Exercise aim: Going through the entries below, count each line containing the word "matmul". Report the number only.

★ ★ ★

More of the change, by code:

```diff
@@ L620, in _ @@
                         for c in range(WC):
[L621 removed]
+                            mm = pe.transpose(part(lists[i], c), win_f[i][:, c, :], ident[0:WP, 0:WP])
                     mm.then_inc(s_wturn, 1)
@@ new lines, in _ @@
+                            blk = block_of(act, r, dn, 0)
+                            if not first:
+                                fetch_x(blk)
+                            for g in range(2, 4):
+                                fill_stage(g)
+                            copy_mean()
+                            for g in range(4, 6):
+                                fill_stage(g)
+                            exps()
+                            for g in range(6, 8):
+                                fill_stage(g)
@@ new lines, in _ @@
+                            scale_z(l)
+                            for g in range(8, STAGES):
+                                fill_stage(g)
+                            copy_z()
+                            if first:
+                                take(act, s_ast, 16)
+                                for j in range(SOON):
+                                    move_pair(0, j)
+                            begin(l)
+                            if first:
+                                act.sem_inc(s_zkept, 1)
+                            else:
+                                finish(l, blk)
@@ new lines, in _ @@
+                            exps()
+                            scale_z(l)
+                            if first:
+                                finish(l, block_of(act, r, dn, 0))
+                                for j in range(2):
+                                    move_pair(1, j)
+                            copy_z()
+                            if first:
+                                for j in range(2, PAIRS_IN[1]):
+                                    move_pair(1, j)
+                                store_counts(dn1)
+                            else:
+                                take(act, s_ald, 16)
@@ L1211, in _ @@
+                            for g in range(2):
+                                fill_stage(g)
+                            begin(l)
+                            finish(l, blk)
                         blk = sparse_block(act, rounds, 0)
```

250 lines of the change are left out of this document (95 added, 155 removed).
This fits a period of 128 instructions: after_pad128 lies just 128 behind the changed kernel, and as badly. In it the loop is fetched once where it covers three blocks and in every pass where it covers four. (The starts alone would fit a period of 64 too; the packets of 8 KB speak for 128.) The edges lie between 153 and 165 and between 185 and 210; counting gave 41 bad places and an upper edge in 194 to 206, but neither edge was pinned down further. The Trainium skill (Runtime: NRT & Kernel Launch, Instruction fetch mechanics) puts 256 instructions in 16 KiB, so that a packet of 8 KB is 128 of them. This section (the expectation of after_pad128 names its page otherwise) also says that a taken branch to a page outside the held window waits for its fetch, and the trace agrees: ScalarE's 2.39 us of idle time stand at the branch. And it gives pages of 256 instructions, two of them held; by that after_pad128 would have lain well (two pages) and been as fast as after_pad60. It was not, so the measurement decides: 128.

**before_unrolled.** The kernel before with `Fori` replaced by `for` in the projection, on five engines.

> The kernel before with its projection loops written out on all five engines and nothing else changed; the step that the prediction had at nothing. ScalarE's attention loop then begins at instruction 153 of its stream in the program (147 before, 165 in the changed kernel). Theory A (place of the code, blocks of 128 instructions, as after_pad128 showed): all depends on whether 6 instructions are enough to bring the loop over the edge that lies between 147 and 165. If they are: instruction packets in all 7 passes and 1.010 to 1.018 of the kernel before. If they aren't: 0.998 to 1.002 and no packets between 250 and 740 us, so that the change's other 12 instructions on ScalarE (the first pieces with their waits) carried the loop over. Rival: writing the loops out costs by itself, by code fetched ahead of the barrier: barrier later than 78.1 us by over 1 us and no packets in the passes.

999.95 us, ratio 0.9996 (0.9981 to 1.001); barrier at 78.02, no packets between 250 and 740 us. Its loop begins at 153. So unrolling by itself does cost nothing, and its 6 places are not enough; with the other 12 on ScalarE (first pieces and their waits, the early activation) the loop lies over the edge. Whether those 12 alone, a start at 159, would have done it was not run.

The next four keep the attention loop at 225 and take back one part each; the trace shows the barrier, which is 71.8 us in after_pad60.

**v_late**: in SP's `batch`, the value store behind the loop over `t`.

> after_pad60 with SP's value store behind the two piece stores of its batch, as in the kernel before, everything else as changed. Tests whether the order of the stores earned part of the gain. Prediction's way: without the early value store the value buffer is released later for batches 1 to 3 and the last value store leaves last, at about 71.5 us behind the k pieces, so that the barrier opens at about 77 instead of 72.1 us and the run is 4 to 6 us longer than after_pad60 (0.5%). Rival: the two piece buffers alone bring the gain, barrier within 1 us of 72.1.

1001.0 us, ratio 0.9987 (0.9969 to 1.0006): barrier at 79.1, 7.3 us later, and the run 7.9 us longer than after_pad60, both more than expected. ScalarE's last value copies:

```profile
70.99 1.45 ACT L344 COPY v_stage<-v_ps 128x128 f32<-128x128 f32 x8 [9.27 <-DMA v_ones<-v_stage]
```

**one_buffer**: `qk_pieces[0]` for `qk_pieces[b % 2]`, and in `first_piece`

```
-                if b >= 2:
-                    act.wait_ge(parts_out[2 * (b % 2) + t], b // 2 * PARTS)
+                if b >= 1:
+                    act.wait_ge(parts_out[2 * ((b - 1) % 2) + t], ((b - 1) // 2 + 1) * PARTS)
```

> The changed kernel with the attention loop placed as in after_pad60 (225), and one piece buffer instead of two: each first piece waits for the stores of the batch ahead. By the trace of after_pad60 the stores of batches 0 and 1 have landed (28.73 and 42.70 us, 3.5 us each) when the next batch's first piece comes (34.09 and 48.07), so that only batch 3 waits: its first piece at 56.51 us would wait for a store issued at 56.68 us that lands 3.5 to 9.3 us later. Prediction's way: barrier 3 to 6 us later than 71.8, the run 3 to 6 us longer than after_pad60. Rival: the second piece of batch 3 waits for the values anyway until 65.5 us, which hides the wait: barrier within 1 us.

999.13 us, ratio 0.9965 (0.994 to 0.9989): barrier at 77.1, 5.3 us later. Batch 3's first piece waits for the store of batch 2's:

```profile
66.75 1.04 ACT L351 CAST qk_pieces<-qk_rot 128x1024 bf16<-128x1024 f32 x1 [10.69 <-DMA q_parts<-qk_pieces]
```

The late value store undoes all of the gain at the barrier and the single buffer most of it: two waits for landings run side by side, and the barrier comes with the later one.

★ ★ ★

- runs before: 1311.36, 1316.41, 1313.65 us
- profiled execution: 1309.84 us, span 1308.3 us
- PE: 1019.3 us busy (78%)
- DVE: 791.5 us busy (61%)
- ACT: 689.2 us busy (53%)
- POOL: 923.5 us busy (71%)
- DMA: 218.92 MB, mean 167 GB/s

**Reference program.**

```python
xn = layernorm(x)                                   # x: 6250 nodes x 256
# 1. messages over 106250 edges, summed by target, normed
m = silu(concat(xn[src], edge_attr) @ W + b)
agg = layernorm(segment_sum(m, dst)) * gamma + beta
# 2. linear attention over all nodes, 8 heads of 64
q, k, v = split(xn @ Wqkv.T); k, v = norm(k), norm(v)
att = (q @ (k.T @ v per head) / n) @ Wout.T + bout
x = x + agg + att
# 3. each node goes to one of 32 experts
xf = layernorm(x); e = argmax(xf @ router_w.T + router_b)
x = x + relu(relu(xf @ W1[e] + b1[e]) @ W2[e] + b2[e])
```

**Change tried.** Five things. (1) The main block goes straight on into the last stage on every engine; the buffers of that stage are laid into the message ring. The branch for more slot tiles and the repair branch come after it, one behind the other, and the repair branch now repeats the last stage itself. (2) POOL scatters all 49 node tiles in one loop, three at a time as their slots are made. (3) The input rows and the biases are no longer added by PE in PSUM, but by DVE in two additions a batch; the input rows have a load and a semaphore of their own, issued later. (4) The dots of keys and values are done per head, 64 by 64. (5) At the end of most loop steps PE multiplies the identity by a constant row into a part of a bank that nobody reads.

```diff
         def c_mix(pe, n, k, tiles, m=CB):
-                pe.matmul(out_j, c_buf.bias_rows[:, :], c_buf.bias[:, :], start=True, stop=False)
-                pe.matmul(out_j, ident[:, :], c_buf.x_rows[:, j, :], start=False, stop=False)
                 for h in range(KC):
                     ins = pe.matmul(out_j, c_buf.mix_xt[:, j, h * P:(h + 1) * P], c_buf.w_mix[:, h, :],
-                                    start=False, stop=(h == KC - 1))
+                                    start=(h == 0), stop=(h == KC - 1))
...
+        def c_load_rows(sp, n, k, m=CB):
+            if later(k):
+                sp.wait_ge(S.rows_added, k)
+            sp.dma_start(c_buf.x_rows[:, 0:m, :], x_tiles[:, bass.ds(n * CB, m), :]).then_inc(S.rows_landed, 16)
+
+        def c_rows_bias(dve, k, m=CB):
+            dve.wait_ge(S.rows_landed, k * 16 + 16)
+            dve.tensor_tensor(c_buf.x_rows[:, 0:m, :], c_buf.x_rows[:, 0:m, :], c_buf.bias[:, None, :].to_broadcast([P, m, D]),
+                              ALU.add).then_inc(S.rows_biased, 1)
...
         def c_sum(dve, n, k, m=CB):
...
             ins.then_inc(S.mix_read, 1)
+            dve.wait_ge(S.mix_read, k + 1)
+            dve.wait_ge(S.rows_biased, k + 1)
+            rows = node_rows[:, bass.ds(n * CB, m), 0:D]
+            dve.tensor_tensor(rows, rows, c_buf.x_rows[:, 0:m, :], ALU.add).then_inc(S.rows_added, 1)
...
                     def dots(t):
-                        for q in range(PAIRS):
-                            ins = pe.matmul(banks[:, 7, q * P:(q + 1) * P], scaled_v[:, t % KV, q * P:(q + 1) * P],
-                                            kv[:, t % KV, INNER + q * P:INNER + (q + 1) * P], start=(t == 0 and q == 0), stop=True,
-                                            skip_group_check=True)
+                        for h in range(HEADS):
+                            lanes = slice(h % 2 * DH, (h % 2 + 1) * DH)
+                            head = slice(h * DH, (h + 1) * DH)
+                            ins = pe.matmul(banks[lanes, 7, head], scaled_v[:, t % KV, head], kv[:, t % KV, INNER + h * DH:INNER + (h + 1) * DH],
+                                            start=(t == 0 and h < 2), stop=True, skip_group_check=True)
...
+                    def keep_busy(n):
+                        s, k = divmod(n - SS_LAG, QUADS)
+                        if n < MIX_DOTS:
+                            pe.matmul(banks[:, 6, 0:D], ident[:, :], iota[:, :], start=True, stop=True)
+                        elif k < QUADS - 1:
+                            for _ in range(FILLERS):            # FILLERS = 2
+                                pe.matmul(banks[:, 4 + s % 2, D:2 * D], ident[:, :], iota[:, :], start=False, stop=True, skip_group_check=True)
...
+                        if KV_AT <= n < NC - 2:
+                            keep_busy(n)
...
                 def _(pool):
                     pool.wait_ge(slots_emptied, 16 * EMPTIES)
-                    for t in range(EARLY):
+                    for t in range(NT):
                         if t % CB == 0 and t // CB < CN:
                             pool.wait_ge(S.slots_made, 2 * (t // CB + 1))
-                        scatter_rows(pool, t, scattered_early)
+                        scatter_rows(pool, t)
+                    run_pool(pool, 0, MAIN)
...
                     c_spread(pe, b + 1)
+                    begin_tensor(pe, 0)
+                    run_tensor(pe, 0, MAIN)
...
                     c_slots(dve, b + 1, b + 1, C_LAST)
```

★ ★ ★

Output: 7